Düşük bir bütçe ve araçla yurtdışına çıkmak aslında bir çok mali riski göze almayı gerektirir. Örneğin geziyi tamamlayıp sınırdan çıkarken karşınıza yüklü miktarda trafik cezası çıkabilir. Yunanistan’da trafik cezaları oldukça yüksek olup Işık ihlali bile (duyduğumu söylüyorum) 500 Euro imiş. Araç bozulabilir, kullanılamaz hale gelebilir kasko yoksa büyük problem olur. Kendiniz için seyahat sigortası, kazalar için zorunlu yeşil sigorta ve aracınız için kasko önemli bir güvence olur. Ben kasko yaptırmadım çünkü neredeyse bu gezide yaptığım harcamalar kadar kasko ücreti söz konusuydu. Türk ve Yunan sınır kapılarından geçişte herhangi bir zorluk yok. Rutin kontroller 15 dakika kadar sürüyor. Sabahın erken saatleri yani 6-7 gibi kuyruk da olmuyor. Geçiş pulu ve sigorta işlemleri sınırda da 7/24 yaptırılabiliyor ve kredi kartı da geçerli.

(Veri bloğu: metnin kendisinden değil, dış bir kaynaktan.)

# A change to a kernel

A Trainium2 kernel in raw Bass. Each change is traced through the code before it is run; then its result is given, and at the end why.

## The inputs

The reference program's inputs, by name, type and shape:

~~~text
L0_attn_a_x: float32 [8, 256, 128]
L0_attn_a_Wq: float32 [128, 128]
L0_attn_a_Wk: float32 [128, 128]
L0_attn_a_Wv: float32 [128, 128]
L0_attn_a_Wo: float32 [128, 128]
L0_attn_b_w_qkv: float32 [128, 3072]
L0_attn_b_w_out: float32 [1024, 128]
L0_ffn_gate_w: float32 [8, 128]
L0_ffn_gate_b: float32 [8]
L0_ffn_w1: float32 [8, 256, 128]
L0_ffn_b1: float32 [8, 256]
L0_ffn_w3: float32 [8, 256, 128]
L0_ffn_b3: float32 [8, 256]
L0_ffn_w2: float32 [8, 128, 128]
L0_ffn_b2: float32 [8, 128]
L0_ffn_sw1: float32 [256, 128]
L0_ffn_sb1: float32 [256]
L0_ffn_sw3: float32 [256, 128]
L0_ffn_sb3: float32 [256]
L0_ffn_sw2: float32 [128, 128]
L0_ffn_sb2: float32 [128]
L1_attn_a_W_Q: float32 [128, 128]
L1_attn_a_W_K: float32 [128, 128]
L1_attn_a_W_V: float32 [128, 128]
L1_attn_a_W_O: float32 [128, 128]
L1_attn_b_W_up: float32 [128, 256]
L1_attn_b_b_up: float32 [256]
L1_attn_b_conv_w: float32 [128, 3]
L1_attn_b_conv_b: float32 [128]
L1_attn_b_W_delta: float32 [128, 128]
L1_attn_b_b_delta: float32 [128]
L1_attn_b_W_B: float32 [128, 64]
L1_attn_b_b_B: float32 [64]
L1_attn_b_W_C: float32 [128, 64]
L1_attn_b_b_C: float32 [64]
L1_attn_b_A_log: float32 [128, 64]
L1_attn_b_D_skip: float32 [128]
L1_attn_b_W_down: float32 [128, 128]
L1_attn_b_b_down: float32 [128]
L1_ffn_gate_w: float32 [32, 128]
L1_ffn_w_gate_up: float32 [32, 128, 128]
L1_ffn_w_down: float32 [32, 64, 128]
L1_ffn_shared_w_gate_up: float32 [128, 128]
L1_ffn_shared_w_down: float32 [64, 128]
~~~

Türkiye ve Yunanistan sınırının her iki tarafında Meriç Nehri’den beslenen çeltik tarlaları var. Çeltik tarlası demek uçan ve zıplayan böceklerin bolluğu demektir. Özellikle gece yolculuğunda bu canlılarla sayısız çarpışma yaşanmaktadır. Kask camı uçan böceklerle çarpışmanın izleriyle dolar taşar. Bu durum Tosya, Kargı gibi çeltik tarlalarının olduğu yerlerde de yaşanır. Kapalı kask kullanmayanla, boynunu kapatmayanın vay haline. Hava da çarpışılan böceklerin hepsi sinek ve sivrisinekten de oluşmuyor, ısıranları da var. Zıp zıp yola fırlayıp tekerin önüne çıkan ya da başka araçlar tarafından ezilmiş kurbağaları da göz ardı etmemek gerek.

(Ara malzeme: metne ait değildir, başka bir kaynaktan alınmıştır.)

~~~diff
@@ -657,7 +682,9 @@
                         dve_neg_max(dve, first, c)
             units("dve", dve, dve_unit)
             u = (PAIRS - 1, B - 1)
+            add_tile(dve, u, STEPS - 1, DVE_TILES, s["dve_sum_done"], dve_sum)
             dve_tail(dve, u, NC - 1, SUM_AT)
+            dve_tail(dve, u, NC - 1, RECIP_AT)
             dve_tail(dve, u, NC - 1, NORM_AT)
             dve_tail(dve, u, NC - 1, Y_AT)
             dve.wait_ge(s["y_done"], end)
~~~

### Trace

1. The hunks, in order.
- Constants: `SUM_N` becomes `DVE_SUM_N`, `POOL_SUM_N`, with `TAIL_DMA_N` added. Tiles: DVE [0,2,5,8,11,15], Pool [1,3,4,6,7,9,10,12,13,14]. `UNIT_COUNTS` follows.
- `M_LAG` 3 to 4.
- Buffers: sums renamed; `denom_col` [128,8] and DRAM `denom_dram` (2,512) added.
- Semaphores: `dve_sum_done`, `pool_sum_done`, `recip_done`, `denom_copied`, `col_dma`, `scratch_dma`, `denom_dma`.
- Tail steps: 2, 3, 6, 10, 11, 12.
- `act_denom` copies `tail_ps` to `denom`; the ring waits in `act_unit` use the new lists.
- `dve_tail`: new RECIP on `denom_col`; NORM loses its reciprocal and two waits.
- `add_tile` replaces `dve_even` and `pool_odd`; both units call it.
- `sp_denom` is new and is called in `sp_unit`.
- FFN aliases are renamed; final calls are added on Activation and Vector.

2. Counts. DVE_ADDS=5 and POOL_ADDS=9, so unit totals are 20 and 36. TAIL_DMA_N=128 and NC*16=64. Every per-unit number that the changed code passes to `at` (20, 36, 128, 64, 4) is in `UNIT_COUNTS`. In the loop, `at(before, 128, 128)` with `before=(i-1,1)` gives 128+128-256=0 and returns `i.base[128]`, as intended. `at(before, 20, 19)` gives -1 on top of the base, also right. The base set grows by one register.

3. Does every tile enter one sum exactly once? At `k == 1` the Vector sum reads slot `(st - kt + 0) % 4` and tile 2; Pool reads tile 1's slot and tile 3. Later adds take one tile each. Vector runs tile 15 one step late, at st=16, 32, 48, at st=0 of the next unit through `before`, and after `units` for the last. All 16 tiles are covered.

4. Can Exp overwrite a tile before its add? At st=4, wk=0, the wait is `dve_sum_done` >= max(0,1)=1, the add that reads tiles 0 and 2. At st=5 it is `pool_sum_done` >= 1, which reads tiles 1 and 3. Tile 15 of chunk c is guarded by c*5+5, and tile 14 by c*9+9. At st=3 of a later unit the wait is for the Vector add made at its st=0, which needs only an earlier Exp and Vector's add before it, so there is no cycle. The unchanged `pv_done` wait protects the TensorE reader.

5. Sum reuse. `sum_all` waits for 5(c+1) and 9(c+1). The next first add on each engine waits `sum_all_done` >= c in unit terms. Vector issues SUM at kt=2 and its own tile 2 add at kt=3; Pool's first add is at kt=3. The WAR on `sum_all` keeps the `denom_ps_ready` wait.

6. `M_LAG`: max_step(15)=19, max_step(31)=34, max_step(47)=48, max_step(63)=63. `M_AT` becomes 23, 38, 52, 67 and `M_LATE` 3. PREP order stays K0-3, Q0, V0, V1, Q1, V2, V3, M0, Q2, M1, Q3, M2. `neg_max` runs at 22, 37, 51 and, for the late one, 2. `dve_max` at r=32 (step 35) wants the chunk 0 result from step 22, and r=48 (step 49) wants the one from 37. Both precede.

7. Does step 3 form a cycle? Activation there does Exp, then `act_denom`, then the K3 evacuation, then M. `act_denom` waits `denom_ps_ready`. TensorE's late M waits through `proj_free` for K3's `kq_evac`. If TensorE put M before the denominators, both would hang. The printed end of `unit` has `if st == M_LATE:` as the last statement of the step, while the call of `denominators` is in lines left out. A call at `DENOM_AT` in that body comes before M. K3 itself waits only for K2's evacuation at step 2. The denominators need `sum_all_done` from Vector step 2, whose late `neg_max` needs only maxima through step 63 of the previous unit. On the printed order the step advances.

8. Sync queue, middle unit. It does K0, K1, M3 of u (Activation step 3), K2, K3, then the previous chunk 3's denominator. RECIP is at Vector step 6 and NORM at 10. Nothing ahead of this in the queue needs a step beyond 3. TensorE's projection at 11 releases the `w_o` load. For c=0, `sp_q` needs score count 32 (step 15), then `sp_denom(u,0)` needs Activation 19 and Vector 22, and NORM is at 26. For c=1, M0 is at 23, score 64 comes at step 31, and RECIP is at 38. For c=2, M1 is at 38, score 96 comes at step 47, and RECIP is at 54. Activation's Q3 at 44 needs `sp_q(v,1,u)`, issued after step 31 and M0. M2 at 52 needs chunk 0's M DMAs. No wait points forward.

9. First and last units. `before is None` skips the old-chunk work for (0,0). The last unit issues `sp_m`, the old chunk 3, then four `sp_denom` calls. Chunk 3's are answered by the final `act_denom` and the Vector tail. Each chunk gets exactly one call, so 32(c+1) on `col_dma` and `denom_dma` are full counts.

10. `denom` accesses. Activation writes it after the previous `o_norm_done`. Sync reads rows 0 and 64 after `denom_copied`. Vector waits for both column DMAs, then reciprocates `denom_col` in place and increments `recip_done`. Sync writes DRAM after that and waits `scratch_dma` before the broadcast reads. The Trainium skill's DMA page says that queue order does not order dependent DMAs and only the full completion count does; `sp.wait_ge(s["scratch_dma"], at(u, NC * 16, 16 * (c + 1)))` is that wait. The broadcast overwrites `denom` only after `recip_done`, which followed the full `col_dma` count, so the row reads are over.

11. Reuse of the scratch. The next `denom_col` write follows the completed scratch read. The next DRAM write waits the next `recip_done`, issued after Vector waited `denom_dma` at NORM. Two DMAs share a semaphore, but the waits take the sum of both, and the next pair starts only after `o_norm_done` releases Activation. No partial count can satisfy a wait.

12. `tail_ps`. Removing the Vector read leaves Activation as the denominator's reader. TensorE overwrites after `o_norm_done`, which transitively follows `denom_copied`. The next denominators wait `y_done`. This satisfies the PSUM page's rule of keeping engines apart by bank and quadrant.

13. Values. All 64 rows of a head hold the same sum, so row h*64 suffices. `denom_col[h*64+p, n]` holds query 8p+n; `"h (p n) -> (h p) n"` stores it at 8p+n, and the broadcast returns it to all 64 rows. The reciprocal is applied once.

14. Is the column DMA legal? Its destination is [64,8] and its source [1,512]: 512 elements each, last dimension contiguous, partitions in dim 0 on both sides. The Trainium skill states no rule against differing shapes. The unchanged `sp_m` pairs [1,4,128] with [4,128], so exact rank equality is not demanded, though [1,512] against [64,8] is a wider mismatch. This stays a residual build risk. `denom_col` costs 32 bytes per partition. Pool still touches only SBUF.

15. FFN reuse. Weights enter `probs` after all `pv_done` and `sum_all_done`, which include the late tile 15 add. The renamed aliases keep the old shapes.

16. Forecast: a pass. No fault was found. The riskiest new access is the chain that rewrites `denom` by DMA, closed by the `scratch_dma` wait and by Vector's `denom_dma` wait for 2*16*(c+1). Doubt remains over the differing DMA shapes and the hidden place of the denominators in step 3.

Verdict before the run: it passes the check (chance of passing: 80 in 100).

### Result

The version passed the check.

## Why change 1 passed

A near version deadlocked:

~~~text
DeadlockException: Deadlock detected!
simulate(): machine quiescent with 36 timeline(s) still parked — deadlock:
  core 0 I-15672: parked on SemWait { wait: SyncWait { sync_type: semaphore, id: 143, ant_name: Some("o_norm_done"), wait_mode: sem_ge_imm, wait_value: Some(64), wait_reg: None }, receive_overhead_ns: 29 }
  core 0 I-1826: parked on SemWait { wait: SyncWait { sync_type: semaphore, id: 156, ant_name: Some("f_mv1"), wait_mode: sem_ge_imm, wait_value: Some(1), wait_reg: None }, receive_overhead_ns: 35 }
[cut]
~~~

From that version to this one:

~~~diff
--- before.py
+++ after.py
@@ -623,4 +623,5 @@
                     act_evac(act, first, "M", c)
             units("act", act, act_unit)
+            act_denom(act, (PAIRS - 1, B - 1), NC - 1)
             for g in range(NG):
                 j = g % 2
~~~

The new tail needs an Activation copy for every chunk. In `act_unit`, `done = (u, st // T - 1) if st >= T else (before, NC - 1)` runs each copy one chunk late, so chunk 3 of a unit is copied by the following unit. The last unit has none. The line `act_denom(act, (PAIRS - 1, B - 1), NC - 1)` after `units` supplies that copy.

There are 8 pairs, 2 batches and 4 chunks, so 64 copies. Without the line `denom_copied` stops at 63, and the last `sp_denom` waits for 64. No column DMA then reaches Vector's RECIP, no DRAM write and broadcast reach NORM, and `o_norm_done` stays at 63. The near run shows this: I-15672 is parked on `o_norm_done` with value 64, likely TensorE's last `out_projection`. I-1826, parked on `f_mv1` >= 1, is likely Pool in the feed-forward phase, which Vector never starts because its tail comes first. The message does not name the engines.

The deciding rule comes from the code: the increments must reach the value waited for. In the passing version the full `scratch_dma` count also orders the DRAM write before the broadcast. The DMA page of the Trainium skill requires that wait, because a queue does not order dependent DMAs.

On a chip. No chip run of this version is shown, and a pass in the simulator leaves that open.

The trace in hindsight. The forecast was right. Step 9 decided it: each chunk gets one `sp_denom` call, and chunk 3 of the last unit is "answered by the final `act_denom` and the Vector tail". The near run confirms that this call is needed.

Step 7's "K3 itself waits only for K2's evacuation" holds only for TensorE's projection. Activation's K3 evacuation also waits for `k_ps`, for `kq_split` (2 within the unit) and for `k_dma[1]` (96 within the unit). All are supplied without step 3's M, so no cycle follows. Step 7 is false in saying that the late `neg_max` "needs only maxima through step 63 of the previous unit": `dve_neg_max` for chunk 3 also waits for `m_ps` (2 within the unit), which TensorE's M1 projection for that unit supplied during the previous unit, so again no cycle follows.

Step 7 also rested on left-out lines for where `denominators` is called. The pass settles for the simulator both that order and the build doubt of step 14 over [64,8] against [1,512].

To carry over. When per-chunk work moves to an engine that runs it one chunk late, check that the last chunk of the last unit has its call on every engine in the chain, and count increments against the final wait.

Geçişimi tamamladıktan sonra çevresi yer yer öbek öbek, renk renk çiçeklerle dolu bir otoyola doğrudan bağlandım. Selanik’e kadar yol boyunca bulunan şehirlere uğrayıp kahve içtim. Daha önce gezdiğim için çok zaman ayırmadım bu şehirlere. Yine de Selanik merkezine gece yarısı ulaşabildim. Selanik’e gece varmamın en önemli nedeni Gümülcine’den (Komotini) Selanik’e eski yolu kullanarak Nestos Milli Parkı içinden gitmeyi tercih etmiş olmamdı. Bu yol geniş şeritleri olan çok kullanılmayan çevresi doğal güzelliklerle dolu bir yol ve bu yolu yalnız sürüşler için önermem. Yolun büyük kısmı her iki yandan ağaçlarla kaplı, yine bir kısmının her iki tarafında göl ve sazlıklar var. Yan basan tekerle motosikletle birlikte yol dışına çıkılsa sürücü ve motosiklet ancak bir tesadüfle fark edilebilir.